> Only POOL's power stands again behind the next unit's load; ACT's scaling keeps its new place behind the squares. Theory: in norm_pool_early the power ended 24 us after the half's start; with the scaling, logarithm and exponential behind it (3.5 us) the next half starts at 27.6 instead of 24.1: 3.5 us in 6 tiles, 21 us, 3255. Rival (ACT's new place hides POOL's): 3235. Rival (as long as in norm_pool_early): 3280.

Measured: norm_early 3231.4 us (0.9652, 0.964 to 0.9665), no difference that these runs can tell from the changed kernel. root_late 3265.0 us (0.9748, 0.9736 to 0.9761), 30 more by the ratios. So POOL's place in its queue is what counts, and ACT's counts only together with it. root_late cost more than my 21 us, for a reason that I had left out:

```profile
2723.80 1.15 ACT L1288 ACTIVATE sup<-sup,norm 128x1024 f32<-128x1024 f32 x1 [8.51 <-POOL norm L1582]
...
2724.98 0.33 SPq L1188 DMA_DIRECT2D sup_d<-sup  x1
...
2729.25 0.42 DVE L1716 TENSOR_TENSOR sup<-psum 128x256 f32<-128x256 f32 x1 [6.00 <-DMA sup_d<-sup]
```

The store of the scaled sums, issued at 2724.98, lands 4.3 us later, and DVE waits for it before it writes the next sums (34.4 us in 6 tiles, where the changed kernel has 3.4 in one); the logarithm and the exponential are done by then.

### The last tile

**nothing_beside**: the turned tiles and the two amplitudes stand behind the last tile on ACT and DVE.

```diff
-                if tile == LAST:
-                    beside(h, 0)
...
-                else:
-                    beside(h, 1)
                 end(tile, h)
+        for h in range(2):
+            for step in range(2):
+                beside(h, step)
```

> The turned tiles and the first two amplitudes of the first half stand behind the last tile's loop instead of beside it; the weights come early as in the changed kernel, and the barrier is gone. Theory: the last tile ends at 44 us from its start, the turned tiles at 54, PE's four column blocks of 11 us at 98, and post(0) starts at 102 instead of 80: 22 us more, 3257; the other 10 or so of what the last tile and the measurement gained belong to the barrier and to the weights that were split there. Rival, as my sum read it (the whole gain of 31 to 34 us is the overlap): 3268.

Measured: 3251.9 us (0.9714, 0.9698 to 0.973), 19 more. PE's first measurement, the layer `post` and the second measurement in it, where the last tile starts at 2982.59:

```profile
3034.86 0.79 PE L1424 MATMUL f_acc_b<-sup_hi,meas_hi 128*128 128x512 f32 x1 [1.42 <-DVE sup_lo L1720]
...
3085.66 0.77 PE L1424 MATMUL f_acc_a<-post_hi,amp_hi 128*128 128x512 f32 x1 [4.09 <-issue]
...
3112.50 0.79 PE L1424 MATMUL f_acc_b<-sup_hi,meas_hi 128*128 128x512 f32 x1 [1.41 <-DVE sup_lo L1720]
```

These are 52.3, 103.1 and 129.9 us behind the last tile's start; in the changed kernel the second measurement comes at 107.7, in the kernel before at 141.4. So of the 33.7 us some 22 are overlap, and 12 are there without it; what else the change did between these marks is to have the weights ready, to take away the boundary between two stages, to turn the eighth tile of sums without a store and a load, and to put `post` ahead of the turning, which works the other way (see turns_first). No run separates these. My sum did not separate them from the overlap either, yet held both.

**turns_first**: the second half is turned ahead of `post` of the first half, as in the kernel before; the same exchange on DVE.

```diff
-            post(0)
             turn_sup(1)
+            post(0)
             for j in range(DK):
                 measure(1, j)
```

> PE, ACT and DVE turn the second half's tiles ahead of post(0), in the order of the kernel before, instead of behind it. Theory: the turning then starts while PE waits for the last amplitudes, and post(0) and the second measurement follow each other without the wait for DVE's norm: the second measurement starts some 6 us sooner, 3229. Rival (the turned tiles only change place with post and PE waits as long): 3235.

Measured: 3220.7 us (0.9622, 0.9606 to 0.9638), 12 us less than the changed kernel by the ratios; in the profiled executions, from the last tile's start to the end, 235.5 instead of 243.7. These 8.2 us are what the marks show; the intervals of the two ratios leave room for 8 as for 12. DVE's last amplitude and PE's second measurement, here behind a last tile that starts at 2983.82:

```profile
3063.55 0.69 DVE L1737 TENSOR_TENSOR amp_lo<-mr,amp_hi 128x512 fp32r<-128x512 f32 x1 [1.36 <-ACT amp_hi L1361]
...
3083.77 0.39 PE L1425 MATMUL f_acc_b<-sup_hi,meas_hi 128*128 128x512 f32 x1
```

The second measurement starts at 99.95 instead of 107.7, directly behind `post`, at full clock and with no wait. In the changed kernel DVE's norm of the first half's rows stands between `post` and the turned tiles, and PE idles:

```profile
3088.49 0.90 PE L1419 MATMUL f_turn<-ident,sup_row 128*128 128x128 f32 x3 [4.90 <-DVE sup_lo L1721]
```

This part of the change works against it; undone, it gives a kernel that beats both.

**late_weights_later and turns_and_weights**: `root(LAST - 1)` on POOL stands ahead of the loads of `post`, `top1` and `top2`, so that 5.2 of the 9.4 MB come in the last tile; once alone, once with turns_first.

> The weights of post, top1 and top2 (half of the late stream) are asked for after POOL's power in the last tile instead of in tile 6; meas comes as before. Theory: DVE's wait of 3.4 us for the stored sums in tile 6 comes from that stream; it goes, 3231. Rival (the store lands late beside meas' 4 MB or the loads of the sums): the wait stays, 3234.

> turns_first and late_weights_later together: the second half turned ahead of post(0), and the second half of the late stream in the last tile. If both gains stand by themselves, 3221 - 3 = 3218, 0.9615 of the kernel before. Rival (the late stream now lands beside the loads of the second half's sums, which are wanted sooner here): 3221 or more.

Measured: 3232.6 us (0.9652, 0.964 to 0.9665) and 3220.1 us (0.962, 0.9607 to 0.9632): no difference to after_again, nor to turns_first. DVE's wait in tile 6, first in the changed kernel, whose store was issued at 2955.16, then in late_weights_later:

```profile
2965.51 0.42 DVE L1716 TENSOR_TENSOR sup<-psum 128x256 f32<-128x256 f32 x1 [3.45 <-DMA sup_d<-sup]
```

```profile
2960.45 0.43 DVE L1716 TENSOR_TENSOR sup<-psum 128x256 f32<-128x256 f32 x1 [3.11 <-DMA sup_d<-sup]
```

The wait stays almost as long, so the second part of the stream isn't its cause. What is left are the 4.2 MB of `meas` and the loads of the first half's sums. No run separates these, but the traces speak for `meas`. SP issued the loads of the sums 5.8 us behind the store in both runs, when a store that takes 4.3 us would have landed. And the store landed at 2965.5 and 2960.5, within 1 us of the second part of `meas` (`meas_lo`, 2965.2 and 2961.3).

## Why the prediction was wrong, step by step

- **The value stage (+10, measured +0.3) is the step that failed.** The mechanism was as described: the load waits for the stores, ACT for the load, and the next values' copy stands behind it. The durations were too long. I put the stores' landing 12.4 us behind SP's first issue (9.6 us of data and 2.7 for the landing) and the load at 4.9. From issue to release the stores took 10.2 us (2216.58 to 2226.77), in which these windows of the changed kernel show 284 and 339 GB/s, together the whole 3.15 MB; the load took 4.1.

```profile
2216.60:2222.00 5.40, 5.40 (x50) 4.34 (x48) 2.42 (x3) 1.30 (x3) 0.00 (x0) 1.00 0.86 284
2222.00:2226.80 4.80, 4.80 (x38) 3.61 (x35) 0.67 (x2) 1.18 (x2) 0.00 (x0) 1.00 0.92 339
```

| Exercise prompt |
A complete, exact copy of the records is what is needed.

| Finished task |
> Only POOL's power stands again behind the next unit's load; ACT's scaling keeps its new place behind the squares. Theory: in norm_pool_early the power ended 24 us after the half's start; with the scaling, logarithm and exponential behind it (3.5 us) the next half starts at 27.6 instead of 24.1: 3.5 us in 6 tiles, 21 us, 3255. Rival (ACT's new place hides POOL's): 3235. Rival (as long as in norm_pool_early): 3280.

Measured: norm_early 3231.4 us (0.9652, 0.964 to 0.9665), no difference that these runs can tell from the changed kernel. root_late 3265.0 us (0.9748, 0.9736 to 0.9761), 30 more by the ratios. So POOL's place in its queue is what counts, and ACT's counts only together with it. root_late cost more than my 21 us, for a reason that I had left out:

```profile
2723.80 1.15 ACT L1288 ACTIVATE sup<-sup,norm 128x1024 f32<-128x1024 f32 x1 [8.51 <-POOL norm L1582]
...
2724.98 0.33 SPq L1188 DMA_DIRECT2D sup_d<-sup  x1
...
2729.25 0.42 DVE L1716 TENSOR_TENSOR sup<-psum 128x256 f32<-128x256 f32 x1 [6.00 <-DMA sup_d<-sup]
```

The store of the scaled sums, issued at 2724.98, lands 4.3 us later, and DVE waits for it before it writes the next sums (34.4 us in 6 tiles, where the changed kernel has 3.4 in one); the logarithm and the exponential are done by then.

### The last tile

**nothing_beside**: the turned tiles and the two amplitudes stand behind the last tile on ACT and DVE.

```diff
-                if tile == LAST:
-                    beside(h, 0)
...
-                else:
-                    beside(h, 1)
                 end(tile, h)
+        for h in range(2):
+            for step in range(2):
+                beside(h, step)
```

> The turned tiles and the first two amplitudes of the first half stand behind the last tile's loop instead of beside it; the weights come early as in the changed kernel, and the barrier is gone. Theory: the last tile ends at 44 us from its start, the turned tiles at 54, PE's four column blocks of 11 us at 98, and post(0) starts at 102 instead of 80: 22 us more, 3257; the other 10 or so of what the last tile and the measurement gained belong to the barrier and to the weights that were split there. Rival, as my sum read it (the whole gain of 31 to 34 us is the overlap): 3268.

Measured: 3251.9 us (0.9714, 0.9698 to 0.973), 19 more. PE's first measurement, the layer `post` and the second measurement in it, where the last tile starts at 2982.59:

```profile
3034.86 0.79 PE L1424 MATMUL f_acc_b<-sup_hi,meas_hi 128*128 128x512 f32 x1 [1.42 <-DVE sup_lo L1720]
...
3085.66 0.77 PE L1424 MATMUL f_acc_a<-post_hi,amp_hi 128*128 128x512 f32 x1 [4.09 <-issue]
...
3112.50 0.79 PE L1424 MATMUL f_acc_b<-sup_hi,meas_hi 128*128 128x512 f32 x1 [1.41 <-DVE sup_lo L1720]
```

These are 52.3, 103.1 and 129.9 us behind the last tile's start; in the changed kernel the second measurement comes at 107.7, in the kernel before at 141.4. So of the 33.7 us some 22 are overlap, and 12 are there without it; what else the change did between these marks is to have the weights ready, to take away the boundary between two stages, to turn the eighth tile of sums without a store and a load, and to put `post` ahead of the turning, which works the other way (see turns_first). No run separates these. My sum did not separate them from the overlap either, yet held both.

**turns_first**: the second half is turned ahead of `post` of the first half, as in the kernel before; the same exchange on DVE.

```diff
-            post(0)
             turn_sup(1)
+            post(0)
             for j in range(DK):
                 measure(1, j)
```

> PE, ACT and DVE turn the second half's tiles ahead of post(0), in the order of the kernel before, instead of behind it. Theory: the turning then starts while PE waits for the last amplitudes, and post(0) and the second measurement follow each other without the wait for DVE's norm: the second measurement starts some 6 us sooner, 3229. Rival (the turned tiles only change place with post and PE waits as long): 3235.

Measured: 3220.7 us (0.9622, 0.9606 to 0.9638), 12 us less than the changed kernel by the ratios; in the profiled executions, from the last tile's start to the end, 235.5 instead of 243.7. These 8.2 us are what the marks show; the intervals of the two ratios leave room for 8 as for 12. DVE's last amplitude and PE's second measurement, here behind a last tile that starts at 2983.82:

```profile
3063.55 0.69 DVE L1737 TENSOR_TENSOR amp_lo<-mr,amp_hi 128x512 fp32r<-128x512 f32 x1 [1.36 <-ACT amp_hi L1361]
...
3083.77 0.39 PE L1425 MATMUL f_acc_b<-sup_hi,meas_hi 128*128 128x512 f32 x1
```

The second measurement starts at 99.95 instead of 107.7, directly behind `post`, at full clock and with no wait. In the changed kernel DVE's norm of the first half's rows stands between `post` and the turned tiles, and PE idles:

```profile
3088.49 0.90 PE L1419 MATMUL f_turn<-ident,sup_row 128*128 128x128 f32 x3 [4.90 <-DVE sup_lo L1721]
```

This part of the change works against it; undone, it gives a kernel that beats both.

**late_weights_later and turns_and_weights**: `root(LAST - 1)` on POOL stands ahead of the loads of `post`, `top1` and `top2`, so that 5.2 of the 9.4 MB come in the last tile; once alone, once with turns_first.

> The weights of post, top1 and top2 (half of the late stream) are asked for after POOL's power in the last tile instead of in tile 6; meas comes as before. Theory: DVE's wait of 3.4 us for the stored sums in tile 6 comes from that stream; it goes, 3231. Rival (the store lands late beside meas' 4 MB or the loads of the sums): the wait stays, 3234.

> turns_first and late_weights_later together: the second half turned ahead of post(0), and the second half of the late stream in the last tile. If both gains stand by themselves, 3221 - 3 = 3218, 0.9615 of the kernel before. Rival (the late stream now lands beside the loads of the second half's sums, which are wanted sooner here): 3221 or more.

Measured: 3232.6 us (0.9652, 0.964 to 0.9665) and 3220.1 us (0.962, 0.9607 to 0.9632): no difference to after_again, nor to turns_first. DVE's wait in tile 6, first in the changed kernel, whose store was issued at 2955.16, then in late_weights_later:

```profile
2965.51 0.42 DVE L1716 TENSOR_TENSOR sup<-psum 128x256 f32<-128x256 f32 x1 [3.45 <-DMA sup_d<-sup]
```

```profile
2960.45 0.43 DVE L1716 TENSOR_TENSOR sup<-psum 128x256 f32<-128x256 f32 x1 [3.11 <-DMA sup_d<-sup]
```

The wait stays almost as long, so the second part of the stream isn't its cause. What is left are the 4.2 MB of `meas` and the loads of the first half's sums. No run separates these, but the traces speak for `meas`. SP issued the loads of the sums 5.8 us behind the store in both runs, when a store that takes 4.3 us would have landed. And the store landed at 2965.5 and 2960.5, within 1 us of the second part of `meas` (`meas_lo`, 2965.2 and 2961.3).

## Why the prediction was wrong, step by step

- **The value stage (+10, measured +0.3) is the step that failed.** The mechanism was as described: the load waits for the stores, ACT for the load, and the next values' copy stands behind it. The durations were too long. I put the stores' landing 12.4 us behind SP's first issue (9.6 us of data and 2.7 for the landing) and the load at 4.9. From issue to release the stores took 10.2 us (2216.58 to 2226.77), in which these windows of the changed kernel show 284 and 339 GB/s, together the whole 3.15 MB; the load took 4.1.

```profile
2216.60:2222.00 5.40, 5.40 (x50) 4.34 (x48) 2.42 (x3) 1.30 (x3) 0.00 (x0) 1.00 0.86 284
2222.00:2226.80 4.80, 4.80 (x38) 3.61 (x35) 0.67 (x2) 1.18 (x2) 0.00 (x0) 1.00 0.92 339
```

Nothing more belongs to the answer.